Data under study »
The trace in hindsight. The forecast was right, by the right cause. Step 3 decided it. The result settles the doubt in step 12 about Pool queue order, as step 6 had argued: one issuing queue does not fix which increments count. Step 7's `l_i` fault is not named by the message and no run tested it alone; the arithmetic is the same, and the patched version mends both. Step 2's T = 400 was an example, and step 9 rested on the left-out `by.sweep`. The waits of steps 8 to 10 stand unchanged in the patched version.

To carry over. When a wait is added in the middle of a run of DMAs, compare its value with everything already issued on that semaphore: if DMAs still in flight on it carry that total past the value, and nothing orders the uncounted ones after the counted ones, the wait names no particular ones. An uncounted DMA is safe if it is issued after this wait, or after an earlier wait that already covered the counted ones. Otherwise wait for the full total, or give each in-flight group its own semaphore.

---

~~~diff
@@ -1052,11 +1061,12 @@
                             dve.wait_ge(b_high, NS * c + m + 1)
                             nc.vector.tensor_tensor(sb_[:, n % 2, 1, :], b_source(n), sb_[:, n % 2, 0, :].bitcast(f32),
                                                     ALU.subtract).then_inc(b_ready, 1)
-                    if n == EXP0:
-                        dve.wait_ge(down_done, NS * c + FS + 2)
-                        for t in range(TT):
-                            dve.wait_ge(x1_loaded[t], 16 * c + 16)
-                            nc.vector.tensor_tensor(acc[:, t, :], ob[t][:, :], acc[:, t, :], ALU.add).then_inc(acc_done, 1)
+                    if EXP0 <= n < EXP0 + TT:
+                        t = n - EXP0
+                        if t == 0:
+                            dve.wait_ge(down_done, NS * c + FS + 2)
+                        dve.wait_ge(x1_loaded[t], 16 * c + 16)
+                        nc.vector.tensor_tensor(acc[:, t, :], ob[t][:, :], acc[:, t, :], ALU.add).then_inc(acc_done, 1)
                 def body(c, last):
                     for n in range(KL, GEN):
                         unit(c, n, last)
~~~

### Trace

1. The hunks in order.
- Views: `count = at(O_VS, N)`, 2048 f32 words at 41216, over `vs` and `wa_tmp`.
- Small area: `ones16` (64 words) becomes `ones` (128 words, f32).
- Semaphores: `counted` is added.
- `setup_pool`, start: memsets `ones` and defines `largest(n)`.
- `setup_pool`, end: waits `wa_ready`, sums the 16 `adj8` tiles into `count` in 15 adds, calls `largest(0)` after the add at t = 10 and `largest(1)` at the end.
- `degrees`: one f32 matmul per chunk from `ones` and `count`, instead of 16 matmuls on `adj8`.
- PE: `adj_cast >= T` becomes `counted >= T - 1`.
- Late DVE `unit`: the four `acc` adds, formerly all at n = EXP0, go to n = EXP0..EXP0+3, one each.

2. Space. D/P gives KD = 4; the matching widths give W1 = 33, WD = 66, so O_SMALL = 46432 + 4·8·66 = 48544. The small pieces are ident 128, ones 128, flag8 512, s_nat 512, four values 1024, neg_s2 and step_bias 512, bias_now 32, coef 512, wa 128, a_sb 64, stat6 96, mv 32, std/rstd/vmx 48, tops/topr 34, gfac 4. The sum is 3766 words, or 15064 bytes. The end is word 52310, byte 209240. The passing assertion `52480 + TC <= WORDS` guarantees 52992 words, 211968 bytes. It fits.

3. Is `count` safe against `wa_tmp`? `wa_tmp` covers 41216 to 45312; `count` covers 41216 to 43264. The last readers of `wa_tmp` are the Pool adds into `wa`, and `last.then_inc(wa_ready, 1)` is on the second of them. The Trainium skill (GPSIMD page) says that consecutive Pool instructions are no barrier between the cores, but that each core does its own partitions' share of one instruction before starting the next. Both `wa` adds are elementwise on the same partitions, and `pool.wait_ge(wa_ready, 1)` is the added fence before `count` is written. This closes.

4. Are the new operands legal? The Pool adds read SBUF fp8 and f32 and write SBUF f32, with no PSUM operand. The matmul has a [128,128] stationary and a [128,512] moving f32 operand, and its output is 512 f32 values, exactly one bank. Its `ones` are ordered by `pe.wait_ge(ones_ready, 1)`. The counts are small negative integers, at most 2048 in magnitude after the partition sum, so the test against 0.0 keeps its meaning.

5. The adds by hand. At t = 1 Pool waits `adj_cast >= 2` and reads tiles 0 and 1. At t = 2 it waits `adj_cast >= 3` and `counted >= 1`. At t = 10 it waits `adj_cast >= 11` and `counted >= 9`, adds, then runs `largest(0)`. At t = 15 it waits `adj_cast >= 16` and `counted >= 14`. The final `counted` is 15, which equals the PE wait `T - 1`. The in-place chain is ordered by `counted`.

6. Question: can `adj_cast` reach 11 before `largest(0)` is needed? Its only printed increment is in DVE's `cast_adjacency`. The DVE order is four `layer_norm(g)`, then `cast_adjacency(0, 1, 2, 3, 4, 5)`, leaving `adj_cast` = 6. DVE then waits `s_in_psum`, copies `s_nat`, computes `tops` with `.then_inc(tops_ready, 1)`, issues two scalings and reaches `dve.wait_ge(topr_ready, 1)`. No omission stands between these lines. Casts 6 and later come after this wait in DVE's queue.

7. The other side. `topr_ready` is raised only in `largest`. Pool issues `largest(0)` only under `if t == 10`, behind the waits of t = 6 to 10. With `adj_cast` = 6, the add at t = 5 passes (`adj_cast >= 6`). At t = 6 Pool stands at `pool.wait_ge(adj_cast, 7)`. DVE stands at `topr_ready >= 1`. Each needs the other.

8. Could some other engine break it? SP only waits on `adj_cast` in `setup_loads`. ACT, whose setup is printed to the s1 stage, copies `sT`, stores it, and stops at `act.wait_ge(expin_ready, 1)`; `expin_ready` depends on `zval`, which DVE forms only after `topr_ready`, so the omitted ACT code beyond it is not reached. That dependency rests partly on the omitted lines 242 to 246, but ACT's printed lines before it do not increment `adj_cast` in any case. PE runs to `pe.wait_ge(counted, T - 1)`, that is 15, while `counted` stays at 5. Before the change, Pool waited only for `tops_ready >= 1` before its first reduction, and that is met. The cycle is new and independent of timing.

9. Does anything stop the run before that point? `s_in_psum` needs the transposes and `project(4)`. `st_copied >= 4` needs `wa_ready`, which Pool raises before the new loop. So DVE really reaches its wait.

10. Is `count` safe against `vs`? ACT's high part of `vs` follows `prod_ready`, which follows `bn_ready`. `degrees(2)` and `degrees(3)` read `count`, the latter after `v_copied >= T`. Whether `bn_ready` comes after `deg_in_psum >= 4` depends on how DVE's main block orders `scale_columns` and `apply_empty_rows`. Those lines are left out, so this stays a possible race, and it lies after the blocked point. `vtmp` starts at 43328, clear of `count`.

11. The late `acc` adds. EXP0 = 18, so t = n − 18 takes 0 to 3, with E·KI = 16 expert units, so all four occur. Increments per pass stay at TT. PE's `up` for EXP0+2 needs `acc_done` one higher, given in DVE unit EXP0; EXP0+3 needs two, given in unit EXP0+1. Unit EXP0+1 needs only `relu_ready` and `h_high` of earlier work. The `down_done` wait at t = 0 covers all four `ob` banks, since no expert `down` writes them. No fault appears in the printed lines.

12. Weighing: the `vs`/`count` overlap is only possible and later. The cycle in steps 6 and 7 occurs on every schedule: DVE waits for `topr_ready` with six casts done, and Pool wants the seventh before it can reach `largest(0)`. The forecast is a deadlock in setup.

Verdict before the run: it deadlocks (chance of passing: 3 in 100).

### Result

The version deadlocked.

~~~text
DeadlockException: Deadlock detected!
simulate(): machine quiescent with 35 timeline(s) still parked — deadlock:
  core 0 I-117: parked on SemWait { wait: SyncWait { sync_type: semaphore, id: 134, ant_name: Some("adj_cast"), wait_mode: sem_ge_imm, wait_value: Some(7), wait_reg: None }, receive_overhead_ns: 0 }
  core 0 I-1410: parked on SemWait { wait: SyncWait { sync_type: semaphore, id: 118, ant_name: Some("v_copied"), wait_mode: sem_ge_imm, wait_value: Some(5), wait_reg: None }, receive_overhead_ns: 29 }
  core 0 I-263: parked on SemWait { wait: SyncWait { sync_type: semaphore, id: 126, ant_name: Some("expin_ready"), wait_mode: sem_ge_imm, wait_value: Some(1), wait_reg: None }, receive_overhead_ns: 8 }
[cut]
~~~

...

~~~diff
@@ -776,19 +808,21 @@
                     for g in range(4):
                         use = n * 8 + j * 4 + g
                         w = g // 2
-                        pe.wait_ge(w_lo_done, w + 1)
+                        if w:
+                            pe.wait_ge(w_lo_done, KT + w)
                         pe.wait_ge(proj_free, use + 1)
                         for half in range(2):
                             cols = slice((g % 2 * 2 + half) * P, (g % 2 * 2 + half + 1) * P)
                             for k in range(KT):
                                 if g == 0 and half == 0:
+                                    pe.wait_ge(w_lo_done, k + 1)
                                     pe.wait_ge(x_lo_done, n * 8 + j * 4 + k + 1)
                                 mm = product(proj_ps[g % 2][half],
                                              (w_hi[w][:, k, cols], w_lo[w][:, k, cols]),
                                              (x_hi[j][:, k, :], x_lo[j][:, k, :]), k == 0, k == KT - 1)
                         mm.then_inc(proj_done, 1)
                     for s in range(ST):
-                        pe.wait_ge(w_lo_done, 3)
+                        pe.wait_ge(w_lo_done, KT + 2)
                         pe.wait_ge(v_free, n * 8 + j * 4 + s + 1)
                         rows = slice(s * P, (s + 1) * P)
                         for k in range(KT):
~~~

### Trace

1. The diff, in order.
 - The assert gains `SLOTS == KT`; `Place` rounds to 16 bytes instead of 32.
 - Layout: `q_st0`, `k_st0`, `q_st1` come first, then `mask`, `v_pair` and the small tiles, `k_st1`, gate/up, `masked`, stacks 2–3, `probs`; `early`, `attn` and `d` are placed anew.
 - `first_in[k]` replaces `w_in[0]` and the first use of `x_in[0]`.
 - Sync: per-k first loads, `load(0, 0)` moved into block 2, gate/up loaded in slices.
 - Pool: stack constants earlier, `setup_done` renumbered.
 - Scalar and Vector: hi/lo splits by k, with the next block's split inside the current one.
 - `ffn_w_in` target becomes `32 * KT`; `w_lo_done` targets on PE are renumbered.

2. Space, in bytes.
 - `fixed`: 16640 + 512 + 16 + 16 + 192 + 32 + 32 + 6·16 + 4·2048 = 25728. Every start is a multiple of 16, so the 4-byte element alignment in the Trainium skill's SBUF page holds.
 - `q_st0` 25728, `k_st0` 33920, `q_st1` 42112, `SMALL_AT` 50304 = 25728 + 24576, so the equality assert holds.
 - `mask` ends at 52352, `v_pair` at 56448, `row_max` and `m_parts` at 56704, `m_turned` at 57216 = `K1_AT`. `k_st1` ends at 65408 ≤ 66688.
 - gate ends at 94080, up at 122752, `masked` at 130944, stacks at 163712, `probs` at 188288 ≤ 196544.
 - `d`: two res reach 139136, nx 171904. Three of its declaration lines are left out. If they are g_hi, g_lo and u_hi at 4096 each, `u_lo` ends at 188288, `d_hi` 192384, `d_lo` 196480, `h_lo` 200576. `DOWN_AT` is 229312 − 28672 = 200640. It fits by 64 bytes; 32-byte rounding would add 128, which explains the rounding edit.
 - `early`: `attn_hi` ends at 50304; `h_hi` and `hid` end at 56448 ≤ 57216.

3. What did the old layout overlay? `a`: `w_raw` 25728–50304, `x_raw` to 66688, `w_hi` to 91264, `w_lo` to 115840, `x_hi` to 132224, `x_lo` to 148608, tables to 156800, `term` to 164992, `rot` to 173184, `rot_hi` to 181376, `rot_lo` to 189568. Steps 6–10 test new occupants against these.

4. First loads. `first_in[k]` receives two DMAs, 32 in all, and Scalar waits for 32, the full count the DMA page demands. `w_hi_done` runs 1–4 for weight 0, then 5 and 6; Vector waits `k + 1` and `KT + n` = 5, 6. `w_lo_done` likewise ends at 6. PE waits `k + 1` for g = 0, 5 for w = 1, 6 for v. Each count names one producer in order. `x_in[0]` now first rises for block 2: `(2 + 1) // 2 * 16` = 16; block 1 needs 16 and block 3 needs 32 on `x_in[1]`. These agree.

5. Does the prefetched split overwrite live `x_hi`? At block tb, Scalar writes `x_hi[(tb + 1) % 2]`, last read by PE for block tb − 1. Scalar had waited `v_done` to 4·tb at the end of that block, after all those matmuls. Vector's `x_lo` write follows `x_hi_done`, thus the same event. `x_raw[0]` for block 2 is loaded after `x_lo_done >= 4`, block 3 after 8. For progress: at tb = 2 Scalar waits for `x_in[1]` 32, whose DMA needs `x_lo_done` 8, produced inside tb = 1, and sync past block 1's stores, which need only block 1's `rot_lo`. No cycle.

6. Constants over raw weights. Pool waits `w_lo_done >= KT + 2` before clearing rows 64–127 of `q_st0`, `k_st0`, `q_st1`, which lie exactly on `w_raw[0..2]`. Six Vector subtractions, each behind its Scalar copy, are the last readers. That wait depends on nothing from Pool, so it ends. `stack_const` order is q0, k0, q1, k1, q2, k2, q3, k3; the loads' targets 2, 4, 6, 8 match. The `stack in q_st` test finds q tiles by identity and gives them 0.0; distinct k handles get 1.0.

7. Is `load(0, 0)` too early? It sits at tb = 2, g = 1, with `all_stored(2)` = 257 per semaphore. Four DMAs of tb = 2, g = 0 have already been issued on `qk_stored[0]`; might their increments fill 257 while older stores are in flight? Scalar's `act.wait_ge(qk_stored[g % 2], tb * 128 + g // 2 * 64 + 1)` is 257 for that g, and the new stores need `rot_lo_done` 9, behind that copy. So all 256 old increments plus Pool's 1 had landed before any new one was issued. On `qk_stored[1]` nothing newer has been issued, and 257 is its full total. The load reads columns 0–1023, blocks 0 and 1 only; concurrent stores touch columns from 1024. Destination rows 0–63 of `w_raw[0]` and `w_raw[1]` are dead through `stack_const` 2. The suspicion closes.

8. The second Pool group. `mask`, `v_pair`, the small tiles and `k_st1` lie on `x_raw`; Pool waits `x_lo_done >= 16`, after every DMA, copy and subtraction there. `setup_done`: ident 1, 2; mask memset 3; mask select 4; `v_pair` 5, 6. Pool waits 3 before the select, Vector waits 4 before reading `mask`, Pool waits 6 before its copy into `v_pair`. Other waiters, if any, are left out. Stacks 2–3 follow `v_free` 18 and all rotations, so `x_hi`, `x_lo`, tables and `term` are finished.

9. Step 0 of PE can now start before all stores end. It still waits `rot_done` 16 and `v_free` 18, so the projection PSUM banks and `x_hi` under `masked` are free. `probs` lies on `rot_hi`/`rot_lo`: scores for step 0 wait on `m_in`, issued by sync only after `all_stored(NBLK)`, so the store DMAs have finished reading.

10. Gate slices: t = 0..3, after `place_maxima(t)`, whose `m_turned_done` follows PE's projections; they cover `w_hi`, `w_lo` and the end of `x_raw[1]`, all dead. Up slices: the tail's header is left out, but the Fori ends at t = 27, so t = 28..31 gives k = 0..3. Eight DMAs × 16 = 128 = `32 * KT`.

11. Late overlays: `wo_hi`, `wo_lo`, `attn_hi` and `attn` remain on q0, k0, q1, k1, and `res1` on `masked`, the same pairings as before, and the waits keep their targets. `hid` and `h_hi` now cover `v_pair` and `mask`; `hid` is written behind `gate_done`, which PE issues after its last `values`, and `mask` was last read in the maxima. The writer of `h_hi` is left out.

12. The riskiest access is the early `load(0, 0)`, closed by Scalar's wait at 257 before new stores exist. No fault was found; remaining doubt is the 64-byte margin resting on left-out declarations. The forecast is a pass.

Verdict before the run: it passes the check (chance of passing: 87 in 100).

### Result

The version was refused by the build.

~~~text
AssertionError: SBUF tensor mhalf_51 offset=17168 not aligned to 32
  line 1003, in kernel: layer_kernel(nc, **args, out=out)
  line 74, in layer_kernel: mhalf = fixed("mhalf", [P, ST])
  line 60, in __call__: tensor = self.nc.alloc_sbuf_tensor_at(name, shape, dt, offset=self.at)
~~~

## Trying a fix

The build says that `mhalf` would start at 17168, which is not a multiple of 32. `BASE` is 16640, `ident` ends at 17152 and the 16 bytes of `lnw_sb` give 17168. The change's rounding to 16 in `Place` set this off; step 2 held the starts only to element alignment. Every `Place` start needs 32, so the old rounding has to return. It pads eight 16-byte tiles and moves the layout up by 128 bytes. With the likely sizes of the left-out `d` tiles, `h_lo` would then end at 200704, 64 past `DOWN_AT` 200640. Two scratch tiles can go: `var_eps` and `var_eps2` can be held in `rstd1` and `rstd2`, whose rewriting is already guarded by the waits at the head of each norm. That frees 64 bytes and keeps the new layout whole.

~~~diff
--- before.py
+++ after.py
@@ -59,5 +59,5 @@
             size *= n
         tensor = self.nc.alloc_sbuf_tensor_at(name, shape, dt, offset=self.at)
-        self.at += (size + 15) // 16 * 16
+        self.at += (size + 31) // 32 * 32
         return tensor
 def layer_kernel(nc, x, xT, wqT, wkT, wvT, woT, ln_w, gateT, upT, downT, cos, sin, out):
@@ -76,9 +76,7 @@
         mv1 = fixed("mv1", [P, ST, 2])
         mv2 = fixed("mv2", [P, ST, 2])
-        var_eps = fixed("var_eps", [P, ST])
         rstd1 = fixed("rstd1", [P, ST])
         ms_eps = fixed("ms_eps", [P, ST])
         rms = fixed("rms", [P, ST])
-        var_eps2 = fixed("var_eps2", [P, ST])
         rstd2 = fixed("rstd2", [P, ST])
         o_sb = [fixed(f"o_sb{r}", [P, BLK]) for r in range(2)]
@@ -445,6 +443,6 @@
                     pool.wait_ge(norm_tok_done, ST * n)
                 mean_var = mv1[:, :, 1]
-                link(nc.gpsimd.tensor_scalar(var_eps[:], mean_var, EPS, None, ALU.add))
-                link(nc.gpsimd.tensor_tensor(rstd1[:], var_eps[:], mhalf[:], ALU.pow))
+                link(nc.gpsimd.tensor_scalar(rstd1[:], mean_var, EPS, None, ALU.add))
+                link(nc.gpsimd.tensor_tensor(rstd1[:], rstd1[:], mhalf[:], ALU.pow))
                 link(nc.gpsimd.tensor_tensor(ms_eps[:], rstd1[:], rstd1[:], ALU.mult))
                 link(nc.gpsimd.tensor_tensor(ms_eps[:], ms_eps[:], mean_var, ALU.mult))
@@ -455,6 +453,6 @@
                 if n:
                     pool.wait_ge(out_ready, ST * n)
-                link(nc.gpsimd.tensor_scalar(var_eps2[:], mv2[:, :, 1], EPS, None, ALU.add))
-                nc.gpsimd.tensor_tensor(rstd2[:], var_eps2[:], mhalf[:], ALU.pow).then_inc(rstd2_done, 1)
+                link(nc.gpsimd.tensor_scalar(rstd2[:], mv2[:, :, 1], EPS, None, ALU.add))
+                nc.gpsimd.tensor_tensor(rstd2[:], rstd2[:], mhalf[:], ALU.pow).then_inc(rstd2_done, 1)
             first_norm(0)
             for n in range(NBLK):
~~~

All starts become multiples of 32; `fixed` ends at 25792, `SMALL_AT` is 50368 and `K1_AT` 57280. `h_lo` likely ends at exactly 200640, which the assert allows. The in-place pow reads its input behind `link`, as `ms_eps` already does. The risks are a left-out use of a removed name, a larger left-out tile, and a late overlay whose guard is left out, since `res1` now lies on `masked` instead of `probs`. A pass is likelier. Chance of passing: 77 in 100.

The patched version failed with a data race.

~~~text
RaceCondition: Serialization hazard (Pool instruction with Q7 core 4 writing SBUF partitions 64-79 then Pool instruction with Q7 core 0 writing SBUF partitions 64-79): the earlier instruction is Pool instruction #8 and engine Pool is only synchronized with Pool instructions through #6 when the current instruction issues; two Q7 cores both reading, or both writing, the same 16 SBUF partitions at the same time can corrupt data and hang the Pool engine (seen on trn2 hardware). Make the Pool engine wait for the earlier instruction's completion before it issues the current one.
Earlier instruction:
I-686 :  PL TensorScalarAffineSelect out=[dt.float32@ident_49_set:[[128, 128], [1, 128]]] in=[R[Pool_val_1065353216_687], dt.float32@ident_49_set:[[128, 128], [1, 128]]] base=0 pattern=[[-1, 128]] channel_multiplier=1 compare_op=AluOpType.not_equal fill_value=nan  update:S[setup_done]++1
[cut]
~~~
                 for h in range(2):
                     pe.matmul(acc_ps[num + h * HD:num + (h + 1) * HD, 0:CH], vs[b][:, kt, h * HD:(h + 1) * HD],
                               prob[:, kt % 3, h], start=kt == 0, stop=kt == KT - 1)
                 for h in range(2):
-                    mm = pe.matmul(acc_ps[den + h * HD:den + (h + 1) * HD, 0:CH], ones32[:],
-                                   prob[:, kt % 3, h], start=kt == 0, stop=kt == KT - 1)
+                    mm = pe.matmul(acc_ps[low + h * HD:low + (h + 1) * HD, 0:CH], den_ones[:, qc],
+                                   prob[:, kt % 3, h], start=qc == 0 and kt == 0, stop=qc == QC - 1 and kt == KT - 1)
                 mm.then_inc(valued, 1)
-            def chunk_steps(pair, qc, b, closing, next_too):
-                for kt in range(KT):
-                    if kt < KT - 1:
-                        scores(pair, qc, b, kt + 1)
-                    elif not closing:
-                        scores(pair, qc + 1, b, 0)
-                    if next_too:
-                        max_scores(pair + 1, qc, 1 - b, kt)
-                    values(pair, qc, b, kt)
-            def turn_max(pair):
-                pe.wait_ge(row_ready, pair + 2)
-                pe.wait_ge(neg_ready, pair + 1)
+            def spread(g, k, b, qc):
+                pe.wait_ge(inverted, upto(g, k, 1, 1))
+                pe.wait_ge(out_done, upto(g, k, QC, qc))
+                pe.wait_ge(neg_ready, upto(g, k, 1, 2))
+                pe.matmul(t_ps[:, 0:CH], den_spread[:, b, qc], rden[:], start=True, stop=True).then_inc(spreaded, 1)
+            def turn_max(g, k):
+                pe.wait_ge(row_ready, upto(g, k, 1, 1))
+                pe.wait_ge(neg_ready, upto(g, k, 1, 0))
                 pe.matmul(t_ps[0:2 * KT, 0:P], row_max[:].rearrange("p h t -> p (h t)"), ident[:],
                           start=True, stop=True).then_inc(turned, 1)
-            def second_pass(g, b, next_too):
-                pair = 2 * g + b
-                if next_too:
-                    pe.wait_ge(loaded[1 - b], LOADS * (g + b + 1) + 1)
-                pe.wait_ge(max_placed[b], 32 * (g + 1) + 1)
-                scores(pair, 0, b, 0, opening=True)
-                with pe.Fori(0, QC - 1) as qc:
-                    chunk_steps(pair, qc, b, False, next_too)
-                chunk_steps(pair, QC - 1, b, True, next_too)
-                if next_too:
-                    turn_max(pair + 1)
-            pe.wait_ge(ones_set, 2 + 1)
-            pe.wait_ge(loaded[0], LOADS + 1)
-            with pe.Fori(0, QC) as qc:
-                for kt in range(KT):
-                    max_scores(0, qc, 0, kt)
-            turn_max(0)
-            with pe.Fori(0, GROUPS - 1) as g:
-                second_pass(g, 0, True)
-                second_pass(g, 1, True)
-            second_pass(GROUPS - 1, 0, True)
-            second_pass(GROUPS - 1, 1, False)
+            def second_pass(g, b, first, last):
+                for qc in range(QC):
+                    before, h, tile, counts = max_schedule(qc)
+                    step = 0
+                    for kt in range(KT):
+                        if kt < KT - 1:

Your task » Give the number of lines in the records that contain the string "becomes", and nothing besides.

Result of the task » 3